This repo contains the code for:
Rapidly Adapting Policies to the Real-World via Simulation-Guided Fine-Tuning. Patrick Yin*, Tyler Westenbroek*, Simran Bagaria, Kevin Huang, Ching-An Cheng, Andrey Kolobov, Abhishek Gupta. arXiV preprint 2025.
Project Page: https://weirdlabuw.github.io/sgft/.
SGFT accelerates real-world finetuning by simply relabeling the reward with potential-based shaping using the value function learned in simulation. It is a simple change on top of your favorite off-policy RL method. In this codebase, we make a simple change on top of TDMPC2 and demonstrate our method on a sim2sim DMC task.
Install dependencies via conda
by running the following command:
conda env create -f docker/environment.yaml
pip install gym==0.21.0
$ python tdmpc2/train.py
$ python tdmpc2/train.py --config-name config_finetune sgft_checkpoint=/path/to/checkpoint
This codebase is built upon the original work by Nicklas Hansen on TD-MPC2: Scalable, Robust World Models for Continuous Control.
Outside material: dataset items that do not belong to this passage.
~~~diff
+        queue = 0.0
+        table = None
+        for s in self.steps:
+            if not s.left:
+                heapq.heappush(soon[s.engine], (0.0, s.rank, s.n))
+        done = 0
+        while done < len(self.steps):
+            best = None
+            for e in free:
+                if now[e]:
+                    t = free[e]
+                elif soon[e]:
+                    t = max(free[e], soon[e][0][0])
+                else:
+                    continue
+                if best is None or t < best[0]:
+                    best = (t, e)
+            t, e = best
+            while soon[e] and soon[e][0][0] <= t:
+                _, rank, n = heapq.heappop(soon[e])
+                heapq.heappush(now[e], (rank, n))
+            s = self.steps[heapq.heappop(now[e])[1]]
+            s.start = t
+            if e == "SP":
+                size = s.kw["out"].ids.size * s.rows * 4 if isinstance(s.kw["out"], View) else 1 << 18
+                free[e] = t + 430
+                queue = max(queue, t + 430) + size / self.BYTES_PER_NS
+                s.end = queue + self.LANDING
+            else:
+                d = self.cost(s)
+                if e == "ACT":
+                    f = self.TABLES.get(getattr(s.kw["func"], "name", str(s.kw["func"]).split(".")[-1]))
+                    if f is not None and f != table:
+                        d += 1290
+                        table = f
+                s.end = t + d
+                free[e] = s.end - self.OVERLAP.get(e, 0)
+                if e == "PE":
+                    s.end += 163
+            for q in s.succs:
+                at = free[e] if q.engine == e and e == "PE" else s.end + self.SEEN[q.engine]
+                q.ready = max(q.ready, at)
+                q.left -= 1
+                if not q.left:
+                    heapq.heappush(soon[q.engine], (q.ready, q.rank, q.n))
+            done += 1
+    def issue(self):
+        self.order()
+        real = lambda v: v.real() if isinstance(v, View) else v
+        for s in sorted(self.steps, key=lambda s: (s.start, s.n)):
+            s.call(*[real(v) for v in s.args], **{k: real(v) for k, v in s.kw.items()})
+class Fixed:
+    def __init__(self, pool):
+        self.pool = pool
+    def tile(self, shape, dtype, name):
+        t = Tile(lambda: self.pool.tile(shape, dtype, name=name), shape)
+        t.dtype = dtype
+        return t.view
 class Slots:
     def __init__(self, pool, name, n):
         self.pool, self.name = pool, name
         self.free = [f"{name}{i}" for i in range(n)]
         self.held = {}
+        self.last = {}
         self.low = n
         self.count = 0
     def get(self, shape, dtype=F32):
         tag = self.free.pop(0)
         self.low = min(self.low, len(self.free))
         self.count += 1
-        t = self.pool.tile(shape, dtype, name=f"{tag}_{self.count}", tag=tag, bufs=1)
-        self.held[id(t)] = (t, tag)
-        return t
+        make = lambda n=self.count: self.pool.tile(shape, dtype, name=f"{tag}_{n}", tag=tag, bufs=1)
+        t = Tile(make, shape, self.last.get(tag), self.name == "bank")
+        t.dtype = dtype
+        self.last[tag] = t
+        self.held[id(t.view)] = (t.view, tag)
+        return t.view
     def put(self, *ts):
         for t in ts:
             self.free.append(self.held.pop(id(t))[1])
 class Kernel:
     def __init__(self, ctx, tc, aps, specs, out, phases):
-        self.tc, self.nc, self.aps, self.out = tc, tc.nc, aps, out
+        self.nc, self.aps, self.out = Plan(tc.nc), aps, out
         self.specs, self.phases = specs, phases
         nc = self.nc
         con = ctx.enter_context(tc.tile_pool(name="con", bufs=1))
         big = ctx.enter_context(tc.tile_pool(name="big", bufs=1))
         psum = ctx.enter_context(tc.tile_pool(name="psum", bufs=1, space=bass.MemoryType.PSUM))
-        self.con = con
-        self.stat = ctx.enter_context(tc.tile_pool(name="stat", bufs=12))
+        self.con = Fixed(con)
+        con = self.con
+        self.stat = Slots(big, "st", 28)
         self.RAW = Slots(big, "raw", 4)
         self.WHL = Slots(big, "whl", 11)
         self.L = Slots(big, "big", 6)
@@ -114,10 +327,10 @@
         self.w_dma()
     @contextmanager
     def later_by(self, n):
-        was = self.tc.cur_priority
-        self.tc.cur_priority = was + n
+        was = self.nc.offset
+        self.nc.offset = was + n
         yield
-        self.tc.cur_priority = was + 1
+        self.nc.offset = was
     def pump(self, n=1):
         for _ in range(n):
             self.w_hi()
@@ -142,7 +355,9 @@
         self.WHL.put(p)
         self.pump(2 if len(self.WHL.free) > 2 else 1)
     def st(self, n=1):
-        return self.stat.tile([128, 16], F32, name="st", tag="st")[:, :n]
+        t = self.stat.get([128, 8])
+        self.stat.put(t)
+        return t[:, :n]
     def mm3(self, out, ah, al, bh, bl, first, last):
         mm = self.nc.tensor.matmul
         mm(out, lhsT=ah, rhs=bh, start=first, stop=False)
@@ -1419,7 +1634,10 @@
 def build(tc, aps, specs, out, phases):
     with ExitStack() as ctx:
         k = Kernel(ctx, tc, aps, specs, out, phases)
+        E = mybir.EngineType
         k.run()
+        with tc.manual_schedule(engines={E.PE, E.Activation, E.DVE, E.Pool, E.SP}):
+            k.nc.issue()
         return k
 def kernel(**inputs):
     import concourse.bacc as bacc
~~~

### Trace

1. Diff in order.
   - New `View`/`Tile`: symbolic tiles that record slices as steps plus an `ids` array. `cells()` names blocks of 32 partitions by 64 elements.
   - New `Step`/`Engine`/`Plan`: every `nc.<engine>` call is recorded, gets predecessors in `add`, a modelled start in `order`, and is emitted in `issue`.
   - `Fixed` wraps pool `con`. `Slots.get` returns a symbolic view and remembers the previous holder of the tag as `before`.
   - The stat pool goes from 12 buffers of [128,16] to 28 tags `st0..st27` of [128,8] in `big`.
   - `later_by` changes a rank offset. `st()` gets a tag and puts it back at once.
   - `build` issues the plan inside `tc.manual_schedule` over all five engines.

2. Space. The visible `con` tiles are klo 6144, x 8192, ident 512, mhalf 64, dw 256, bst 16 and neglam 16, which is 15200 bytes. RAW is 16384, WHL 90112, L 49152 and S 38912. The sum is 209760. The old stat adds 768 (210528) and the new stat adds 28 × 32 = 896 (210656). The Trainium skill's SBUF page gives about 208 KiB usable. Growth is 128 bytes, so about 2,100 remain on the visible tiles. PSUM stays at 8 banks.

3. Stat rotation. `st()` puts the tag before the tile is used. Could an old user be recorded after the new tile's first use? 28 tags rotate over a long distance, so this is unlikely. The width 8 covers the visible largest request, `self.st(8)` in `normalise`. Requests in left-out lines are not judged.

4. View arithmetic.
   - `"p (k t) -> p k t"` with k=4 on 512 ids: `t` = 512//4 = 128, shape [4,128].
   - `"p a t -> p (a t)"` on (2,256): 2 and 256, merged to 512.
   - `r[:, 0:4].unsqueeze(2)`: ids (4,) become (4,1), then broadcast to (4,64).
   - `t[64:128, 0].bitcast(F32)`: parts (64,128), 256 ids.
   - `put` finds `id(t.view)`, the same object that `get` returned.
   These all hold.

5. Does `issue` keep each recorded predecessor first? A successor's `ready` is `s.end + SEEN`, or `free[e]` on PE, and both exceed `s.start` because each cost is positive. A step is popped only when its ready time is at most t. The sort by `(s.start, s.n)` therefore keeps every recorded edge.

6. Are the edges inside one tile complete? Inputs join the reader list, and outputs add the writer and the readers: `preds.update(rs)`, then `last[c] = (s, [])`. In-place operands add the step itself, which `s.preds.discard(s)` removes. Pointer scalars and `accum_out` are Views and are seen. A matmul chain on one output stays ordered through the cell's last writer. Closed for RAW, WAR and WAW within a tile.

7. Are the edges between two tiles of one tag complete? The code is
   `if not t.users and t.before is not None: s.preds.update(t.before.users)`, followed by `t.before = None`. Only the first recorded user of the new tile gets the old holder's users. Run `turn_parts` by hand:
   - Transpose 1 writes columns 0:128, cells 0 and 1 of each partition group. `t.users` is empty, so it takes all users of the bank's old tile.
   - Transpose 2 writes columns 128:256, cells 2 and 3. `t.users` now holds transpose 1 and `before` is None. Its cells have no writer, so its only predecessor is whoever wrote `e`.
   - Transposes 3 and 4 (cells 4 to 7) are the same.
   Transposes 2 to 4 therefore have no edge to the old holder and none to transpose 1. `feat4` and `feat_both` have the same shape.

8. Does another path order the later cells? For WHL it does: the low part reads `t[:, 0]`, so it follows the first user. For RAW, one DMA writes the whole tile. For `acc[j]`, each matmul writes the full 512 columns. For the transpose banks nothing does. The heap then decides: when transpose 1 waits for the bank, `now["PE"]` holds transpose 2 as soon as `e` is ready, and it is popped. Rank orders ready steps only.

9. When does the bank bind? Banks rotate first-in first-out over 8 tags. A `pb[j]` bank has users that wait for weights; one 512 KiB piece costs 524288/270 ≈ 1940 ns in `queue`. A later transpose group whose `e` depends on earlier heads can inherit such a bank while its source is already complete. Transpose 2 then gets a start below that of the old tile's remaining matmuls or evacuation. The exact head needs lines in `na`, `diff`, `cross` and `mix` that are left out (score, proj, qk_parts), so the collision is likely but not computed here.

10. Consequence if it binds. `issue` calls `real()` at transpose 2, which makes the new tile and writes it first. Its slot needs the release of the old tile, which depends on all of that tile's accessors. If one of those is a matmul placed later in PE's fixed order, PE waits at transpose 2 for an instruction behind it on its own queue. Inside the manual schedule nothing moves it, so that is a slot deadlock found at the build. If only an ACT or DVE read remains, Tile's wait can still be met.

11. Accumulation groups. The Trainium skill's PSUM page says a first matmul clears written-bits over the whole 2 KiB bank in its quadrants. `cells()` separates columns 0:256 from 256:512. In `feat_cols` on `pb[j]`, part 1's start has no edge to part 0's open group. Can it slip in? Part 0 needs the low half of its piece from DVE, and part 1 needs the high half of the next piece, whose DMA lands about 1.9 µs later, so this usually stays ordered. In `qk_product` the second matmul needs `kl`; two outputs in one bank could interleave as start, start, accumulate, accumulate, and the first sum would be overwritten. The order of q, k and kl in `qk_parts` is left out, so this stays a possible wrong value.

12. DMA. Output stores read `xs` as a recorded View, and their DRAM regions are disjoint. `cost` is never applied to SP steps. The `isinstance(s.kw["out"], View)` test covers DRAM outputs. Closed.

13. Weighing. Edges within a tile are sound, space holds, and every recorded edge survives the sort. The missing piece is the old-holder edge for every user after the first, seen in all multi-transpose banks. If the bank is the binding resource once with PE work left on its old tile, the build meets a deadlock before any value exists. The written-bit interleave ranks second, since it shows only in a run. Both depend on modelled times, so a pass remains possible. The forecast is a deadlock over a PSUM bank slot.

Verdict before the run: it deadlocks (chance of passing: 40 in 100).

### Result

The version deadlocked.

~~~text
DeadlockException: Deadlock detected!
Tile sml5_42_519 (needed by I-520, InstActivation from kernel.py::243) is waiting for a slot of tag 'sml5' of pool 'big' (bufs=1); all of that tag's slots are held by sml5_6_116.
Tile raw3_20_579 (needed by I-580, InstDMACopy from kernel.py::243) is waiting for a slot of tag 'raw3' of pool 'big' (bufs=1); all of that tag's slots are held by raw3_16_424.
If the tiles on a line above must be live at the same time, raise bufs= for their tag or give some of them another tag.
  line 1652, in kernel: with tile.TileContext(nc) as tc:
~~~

The original can be found at: https://github.com/nicklashansen/tdmpc2.
If you use this code, please also cite the original authors as specified in their repository:
@inproceedings{hansen2024tdmpc2,
title={TD-MPC2: Scalable, Robust World Models for Continuous Control},
author={Nicklas Hansen and Hao Su and Xiaolong Wang},
booktitle={International Conference on Learning Representations (ICLR)},
year={2024}
}
If you find our work useful, please consider citing our paper as follows:
@article{yin2024sgft,
author = {Yin, Patrick and Westenbroek, Tyler and Bagaria, Simran and Huang, Kevin and Cheng, Ching-An and Kolobov, Andrey and Gupta, Abhishek},
title = {Rapidly Adapting Policies to the Real-World via Simulation-Guided Fine-Tuning},
booktitle = {ArXiv Preprint},
year = {2025},
}
This project is derviedf from TD-MPC2, which is licensed under the MIT License - see the LICENSE
file for details. Note that the repository relies on third-party code, which is subject to their respective licenses.